Now see the support vectors(The filled Points) which define the margin here.

Intuitively the filled Blue circle is an Orange that looks very much like an Apple. While the filled Red squares are Apples that very much look like oranges.

Think for this another time. If you would want your kid to learn to differentiate between an apple and orange you would show him a perfect apple and a perfect orange. But not SVMs they want to only see an apple that looks like an orange and vice versa.
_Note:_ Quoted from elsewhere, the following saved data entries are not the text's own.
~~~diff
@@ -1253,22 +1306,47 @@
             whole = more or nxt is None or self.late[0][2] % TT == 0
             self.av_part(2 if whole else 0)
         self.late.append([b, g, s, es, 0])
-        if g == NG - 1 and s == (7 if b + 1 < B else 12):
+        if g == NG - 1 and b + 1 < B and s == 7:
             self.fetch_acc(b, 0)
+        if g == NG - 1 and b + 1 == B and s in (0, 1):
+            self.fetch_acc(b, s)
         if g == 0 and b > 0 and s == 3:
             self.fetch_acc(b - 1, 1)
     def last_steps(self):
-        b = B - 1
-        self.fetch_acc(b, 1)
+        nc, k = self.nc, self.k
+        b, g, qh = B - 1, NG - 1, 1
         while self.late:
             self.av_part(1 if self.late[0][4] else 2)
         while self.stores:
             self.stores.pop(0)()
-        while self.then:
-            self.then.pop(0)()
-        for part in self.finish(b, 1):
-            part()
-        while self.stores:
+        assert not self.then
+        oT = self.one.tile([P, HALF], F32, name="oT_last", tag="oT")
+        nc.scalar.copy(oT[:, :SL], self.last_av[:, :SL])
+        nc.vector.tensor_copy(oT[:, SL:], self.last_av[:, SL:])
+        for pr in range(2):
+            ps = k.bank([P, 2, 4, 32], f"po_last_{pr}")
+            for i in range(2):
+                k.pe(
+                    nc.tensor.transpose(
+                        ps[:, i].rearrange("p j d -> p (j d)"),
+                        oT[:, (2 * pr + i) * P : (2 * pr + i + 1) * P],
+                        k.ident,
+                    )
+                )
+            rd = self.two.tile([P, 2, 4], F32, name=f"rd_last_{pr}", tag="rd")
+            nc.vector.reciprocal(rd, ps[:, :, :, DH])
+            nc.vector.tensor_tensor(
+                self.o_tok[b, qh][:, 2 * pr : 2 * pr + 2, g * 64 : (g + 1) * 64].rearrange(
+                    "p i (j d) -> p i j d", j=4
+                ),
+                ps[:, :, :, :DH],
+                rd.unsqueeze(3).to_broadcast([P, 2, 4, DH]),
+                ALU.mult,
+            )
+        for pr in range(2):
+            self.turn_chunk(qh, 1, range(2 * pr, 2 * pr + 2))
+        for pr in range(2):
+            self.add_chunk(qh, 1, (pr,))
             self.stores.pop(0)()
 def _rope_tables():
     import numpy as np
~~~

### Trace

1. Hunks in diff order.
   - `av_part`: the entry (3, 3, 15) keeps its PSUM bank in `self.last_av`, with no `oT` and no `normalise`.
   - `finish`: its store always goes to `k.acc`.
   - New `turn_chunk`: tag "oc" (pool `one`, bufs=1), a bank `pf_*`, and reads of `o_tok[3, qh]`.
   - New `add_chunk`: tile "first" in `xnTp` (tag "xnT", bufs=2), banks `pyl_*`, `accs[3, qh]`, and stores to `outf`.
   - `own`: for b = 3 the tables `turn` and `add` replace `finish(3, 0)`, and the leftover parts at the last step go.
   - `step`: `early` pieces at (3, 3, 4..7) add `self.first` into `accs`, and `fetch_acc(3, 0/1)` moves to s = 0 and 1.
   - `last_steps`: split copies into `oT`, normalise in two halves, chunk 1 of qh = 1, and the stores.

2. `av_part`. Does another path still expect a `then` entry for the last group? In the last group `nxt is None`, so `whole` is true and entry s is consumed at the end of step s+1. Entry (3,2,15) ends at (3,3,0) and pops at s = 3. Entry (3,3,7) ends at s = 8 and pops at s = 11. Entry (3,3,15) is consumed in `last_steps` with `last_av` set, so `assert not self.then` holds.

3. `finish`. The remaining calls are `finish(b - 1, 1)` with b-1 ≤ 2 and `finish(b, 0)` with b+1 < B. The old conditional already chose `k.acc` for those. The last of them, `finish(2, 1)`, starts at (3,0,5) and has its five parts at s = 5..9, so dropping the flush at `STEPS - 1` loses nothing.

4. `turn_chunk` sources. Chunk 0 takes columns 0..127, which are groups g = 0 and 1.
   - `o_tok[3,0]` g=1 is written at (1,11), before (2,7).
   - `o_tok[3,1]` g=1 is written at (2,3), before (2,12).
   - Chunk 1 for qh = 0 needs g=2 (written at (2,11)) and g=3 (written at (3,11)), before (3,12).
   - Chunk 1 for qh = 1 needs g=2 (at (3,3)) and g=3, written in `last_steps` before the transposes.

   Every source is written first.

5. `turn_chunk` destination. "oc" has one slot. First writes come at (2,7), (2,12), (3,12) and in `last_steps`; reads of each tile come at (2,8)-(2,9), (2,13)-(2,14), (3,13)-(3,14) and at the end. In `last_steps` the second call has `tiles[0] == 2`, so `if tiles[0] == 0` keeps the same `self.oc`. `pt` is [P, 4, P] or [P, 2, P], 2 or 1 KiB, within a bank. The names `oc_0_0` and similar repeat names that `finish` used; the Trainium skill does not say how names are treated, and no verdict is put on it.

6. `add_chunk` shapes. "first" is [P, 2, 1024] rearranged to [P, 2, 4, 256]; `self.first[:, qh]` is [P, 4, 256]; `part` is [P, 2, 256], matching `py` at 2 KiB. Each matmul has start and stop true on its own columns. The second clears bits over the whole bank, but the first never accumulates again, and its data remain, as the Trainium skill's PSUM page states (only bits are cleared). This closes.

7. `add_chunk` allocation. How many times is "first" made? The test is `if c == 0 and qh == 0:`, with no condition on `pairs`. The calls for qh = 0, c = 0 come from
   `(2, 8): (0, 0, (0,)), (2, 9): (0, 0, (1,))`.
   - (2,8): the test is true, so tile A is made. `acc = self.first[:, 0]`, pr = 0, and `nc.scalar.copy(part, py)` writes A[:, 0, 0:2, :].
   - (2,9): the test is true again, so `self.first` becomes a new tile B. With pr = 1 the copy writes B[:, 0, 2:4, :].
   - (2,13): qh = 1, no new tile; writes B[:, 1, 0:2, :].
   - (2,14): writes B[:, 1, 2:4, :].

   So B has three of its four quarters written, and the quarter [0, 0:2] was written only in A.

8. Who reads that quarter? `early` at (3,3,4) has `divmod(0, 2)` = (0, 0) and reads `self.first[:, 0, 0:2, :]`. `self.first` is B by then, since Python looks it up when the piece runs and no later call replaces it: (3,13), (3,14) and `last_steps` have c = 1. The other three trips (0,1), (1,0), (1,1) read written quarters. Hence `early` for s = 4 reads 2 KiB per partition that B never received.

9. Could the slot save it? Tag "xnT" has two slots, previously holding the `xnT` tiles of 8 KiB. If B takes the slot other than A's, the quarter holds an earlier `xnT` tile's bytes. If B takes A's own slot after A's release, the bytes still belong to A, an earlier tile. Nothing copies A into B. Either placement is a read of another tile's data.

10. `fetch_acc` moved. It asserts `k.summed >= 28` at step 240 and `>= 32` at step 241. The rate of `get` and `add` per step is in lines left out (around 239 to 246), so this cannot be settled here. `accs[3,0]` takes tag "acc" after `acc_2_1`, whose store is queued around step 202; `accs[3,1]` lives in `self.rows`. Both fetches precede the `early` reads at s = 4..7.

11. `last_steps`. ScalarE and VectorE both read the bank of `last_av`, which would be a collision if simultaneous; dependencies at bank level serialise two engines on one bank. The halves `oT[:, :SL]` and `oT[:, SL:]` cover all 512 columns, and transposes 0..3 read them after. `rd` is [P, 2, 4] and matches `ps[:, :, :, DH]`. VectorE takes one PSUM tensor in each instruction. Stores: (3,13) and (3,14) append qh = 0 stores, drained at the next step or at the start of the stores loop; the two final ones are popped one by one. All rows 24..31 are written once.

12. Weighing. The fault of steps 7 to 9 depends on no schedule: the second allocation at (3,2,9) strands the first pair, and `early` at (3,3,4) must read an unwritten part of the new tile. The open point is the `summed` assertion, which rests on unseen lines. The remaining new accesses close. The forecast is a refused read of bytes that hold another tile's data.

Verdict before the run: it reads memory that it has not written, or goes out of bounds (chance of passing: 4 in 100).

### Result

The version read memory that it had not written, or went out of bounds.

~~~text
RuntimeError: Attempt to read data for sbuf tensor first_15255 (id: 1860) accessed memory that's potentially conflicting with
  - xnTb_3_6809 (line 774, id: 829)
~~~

This approach is very different from how most Machine learning algorithms operate, and maybe thats why it works so well in some cases.
If you want to learn more about Data Science and Machine Learning, I would like to call out this excellent course [ https://www.coursera.org/learn/machine-learning?ranMID=40328&ranEAID=lVarvwc5BD0&ranSiteID=lVarvwc5BD0-btd7XBdF681VKxRe2H_Oyg&siteID=lVarvwc5BD0-btd7XBdF681VKxRe2H_Oyg&utm_content=2&utm_medium=partners&utm_source=linkshare&utm_campaign=lVarvwc5BD0 ] by Andrew Ng. This was the one that got me started. Do check it out.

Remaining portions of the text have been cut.